Recently I ran across a mention of an certain blog that was maliciously hacked into and erased, with the personal information of the original author in its place. The blog was hosted at one of these big blog sites like Blogger, LiveJournal, TypePad, etc. The original author did not make backups.
In any case, I decided to take a shot at trying to see if I can get the contents back, and guess what – I managed to recover 89% of the blog content WITHOUT accessing the original site in any way, shape or form. Of course the author is very happy, and if he would have done certain simple tricks he could have recovered everything. (Yes, he should have backed up, but that’s obvious).
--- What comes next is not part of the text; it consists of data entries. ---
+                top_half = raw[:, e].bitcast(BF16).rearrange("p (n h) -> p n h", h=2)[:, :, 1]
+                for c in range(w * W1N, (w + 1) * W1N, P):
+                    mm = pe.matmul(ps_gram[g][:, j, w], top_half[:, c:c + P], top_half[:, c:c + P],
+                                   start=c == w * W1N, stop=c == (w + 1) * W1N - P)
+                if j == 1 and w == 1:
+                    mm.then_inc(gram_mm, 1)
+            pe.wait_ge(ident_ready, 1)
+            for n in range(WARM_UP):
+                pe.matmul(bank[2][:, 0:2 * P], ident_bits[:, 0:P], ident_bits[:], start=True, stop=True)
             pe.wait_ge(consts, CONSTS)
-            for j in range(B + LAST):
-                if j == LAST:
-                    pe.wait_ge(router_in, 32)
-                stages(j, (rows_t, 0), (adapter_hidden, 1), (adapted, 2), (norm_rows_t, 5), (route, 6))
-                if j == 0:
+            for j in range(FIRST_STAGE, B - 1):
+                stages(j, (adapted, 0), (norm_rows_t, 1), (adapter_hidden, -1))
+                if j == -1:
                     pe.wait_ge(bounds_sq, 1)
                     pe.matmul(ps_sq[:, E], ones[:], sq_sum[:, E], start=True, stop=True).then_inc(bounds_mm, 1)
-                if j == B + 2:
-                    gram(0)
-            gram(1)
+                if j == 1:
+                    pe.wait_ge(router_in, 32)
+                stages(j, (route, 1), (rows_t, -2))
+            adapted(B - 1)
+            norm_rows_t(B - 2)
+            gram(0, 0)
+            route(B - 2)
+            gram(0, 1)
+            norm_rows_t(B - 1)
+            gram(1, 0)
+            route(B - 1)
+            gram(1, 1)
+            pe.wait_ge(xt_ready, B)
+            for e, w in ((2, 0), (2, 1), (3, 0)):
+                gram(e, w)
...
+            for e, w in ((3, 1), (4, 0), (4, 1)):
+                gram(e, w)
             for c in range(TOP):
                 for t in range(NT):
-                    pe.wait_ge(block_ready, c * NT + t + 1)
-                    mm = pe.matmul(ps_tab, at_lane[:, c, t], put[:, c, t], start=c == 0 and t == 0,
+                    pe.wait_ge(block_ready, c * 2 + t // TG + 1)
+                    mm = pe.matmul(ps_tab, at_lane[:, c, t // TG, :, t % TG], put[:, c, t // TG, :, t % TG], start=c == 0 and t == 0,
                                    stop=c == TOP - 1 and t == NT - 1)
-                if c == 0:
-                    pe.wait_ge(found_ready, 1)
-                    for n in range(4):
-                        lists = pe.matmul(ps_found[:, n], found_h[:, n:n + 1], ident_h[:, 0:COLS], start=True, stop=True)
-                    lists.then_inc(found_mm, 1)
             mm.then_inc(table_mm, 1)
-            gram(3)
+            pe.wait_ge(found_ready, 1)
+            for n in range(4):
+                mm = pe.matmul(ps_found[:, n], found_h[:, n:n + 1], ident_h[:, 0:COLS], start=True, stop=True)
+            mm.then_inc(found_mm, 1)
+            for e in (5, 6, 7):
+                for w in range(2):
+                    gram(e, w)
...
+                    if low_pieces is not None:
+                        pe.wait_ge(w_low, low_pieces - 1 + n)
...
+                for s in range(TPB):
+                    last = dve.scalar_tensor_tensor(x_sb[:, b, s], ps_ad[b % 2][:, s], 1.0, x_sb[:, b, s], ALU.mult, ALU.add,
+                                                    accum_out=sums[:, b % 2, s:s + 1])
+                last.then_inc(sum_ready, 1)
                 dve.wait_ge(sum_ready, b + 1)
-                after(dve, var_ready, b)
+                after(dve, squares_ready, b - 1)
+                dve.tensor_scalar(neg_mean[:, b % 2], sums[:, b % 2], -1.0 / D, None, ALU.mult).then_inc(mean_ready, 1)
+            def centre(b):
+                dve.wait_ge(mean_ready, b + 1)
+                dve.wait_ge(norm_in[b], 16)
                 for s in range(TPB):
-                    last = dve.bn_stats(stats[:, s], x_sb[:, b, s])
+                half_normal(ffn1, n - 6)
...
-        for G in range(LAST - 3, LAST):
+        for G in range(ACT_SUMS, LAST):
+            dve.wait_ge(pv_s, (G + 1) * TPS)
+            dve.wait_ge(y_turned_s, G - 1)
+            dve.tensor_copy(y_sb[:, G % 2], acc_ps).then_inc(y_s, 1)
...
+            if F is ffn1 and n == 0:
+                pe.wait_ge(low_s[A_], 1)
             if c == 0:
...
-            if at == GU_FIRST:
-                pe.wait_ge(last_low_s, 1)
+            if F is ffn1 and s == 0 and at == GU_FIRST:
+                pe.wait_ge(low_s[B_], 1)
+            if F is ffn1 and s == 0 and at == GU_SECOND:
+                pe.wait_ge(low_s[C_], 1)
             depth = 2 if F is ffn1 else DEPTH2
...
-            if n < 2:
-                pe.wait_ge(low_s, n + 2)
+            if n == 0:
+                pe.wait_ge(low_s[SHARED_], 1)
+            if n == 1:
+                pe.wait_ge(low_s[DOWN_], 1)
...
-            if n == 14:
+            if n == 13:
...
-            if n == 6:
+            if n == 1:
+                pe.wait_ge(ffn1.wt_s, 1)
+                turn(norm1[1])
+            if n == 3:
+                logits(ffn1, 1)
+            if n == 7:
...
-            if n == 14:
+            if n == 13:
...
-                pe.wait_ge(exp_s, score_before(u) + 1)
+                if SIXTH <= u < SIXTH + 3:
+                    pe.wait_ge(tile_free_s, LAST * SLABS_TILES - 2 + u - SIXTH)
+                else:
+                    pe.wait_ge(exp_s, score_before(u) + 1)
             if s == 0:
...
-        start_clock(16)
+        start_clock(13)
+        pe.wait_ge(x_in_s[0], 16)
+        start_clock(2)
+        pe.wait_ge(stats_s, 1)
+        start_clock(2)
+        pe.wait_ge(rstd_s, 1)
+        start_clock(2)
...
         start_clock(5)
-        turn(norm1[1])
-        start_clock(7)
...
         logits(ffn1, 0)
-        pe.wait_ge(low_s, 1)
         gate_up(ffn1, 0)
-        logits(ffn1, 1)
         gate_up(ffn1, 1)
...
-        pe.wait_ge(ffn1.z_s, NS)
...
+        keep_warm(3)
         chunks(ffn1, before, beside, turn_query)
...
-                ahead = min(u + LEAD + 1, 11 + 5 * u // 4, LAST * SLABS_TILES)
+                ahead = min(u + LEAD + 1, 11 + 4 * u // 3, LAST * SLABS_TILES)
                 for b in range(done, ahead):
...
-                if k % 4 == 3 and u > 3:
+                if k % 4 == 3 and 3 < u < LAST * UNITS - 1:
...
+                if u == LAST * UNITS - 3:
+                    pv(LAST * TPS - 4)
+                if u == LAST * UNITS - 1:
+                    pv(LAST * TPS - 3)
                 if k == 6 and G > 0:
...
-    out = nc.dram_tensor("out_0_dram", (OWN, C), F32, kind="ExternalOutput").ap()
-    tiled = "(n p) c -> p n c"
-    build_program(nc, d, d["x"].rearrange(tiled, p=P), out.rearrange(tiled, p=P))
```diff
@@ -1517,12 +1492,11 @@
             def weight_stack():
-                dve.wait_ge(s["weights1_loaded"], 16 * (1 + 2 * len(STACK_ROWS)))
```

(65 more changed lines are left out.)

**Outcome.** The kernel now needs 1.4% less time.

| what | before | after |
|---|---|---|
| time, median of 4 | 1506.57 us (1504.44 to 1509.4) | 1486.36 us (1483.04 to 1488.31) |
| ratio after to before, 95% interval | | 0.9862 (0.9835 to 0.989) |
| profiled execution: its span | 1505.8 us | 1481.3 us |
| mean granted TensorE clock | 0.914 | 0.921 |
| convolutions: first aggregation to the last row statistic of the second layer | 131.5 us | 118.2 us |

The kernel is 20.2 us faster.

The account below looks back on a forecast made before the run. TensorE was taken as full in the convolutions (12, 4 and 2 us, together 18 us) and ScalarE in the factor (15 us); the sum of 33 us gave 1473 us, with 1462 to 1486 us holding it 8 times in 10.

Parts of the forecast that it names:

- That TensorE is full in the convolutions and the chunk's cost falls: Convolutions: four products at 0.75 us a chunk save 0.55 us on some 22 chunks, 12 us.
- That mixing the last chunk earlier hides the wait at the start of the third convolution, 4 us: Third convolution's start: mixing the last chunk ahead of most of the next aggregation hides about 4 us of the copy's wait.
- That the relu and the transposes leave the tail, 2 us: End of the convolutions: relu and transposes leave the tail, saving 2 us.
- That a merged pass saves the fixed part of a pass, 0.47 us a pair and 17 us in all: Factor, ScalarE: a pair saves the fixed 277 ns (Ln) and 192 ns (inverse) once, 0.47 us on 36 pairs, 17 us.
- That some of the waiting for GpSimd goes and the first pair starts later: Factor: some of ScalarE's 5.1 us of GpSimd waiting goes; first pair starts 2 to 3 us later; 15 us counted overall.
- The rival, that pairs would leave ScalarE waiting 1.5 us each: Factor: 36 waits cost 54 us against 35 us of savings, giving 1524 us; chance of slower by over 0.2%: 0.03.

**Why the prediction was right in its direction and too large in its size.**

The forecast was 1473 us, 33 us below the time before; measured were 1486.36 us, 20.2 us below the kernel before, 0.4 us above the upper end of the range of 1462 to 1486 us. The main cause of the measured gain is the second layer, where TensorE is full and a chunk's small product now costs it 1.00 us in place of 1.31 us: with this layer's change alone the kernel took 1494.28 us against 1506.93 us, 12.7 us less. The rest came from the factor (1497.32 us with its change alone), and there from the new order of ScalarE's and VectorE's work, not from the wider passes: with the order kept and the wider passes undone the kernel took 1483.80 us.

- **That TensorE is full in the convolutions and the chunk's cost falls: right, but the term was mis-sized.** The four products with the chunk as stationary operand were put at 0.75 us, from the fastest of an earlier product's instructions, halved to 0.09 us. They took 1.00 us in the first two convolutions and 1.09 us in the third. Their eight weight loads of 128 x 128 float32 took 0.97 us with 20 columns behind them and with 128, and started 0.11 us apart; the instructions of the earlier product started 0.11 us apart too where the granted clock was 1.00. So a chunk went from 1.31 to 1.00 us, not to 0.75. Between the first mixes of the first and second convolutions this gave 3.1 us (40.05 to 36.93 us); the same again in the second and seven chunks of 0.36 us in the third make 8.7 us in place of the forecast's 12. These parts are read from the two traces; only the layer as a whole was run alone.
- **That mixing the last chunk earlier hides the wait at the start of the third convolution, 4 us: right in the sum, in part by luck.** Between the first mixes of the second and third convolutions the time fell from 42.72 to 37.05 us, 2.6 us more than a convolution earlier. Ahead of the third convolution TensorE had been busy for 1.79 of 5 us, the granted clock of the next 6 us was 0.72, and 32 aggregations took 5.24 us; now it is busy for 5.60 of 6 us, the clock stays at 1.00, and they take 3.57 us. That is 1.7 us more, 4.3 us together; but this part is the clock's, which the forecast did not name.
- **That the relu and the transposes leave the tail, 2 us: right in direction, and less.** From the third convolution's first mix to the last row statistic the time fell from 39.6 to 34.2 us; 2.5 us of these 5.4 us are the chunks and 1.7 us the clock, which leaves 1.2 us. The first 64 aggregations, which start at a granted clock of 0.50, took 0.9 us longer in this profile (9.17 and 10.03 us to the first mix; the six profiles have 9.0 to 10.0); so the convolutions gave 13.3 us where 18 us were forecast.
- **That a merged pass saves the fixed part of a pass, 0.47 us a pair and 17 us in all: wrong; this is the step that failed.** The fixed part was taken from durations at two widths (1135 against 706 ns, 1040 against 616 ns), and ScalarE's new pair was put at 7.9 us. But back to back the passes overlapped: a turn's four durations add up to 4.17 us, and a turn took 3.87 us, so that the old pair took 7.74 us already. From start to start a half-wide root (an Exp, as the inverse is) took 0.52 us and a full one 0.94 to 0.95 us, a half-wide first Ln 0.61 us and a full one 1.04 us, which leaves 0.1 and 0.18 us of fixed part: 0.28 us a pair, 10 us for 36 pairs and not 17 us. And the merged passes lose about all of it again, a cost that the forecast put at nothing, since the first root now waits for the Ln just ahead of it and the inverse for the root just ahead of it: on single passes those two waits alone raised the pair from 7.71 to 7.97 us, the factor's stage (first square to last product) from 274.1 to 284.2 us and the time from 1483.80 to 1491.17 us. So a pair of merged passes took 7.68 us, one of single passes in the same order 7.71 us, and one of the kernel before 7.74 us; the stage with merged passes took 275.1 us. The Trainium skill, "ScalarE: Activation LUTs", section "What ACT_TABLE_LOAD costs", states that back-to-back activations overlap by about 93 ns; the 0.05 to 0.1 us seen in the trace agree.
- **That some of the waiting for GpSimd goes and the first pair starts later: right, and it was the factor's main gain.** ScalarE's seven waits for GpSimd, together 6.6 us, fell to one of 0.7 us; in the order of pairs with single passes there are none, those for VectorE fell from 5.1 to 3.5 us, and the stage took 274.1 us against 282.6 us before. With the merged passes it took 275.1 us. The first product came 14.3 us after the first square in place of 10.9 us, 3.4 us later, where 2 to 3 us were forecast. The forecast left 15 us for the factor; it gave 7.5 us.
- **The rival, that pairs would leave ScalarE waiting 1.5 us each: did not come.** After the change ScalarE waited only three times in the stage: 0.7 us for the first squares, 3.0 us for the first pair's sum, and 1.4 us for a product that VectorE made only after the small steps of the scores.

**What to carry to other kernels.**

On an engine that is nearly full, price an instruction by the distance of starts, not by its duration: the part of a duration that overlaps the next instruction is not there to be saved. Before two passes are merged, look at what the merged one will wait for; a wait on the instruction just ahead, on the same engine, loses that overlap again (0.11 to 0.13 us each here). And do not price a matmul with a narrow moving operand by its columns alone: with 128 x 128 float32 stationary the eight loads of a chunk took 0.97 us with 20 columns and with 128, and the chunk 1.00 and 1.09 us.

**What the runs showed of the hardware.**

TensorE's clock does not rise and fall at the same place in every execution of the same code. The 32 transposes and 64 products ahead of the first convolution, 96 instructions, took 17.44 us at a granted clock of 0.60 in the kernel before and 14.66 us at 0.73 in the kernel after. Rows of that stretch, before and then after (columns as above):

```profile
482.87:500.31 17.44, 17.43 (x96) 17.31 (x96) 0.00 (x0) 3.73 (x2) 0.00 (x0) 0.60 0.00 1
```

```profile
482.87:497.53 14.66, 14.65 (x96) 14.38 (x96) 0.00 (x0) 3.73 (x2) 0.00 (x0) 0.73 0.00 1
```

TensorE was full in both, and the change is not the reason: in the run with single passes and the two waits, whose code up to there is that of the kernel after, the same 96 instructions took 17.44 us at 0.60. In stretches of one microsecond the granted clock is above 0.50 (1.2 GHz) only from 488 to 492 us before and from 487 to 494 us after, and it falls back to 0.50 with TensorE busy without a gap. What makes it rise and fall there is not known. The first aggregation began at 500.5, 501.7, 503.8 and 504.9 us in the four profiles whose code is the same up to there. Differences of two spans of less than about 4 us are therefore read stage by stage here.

The first step is the Internet Archive. For some reason the Internet Archive did not have this specific blog. After search for my own blog, and some others, it seems that while this might be useful for some content, their update frequency might not sufficient for this. The key to recovering blog content is learning a little about search engines and RSS feeds. Two search engines happen to cache content for about 30 days, and in case of blogs for less. These are Google and Yahoo! Search. Searching through Google’s cache recovered about 3 weeks worth of posts. Of course this is something that can only be done within a short time after the original erasure occurs. To use the cache, simply use this URL:
Now about the RSS feeds: a lot of blogs are indexed via feeds in various blog search engines and online RSS readers. Two, Feedster and BlogLines appear to cache stuff indefinitely unlike Google (BlogDigger happened to be down at the time). Unfortunately, after search for the blog’s name in Feedster, it seems that this specific blog was not indexed in Feedster. As for Bloglines which is an RSS reader, after doing a search, it appears that they only index a blog when there is at least one active subscriber to it. In this specific blog, someone was subscribed to it for about 2 weeks, which recovered another two weeks of the content. If the blog author would have added his feed to Feedster, probably more content would have recovered. As for BlogLines, perhaps having an account with them with one feed would be a solution.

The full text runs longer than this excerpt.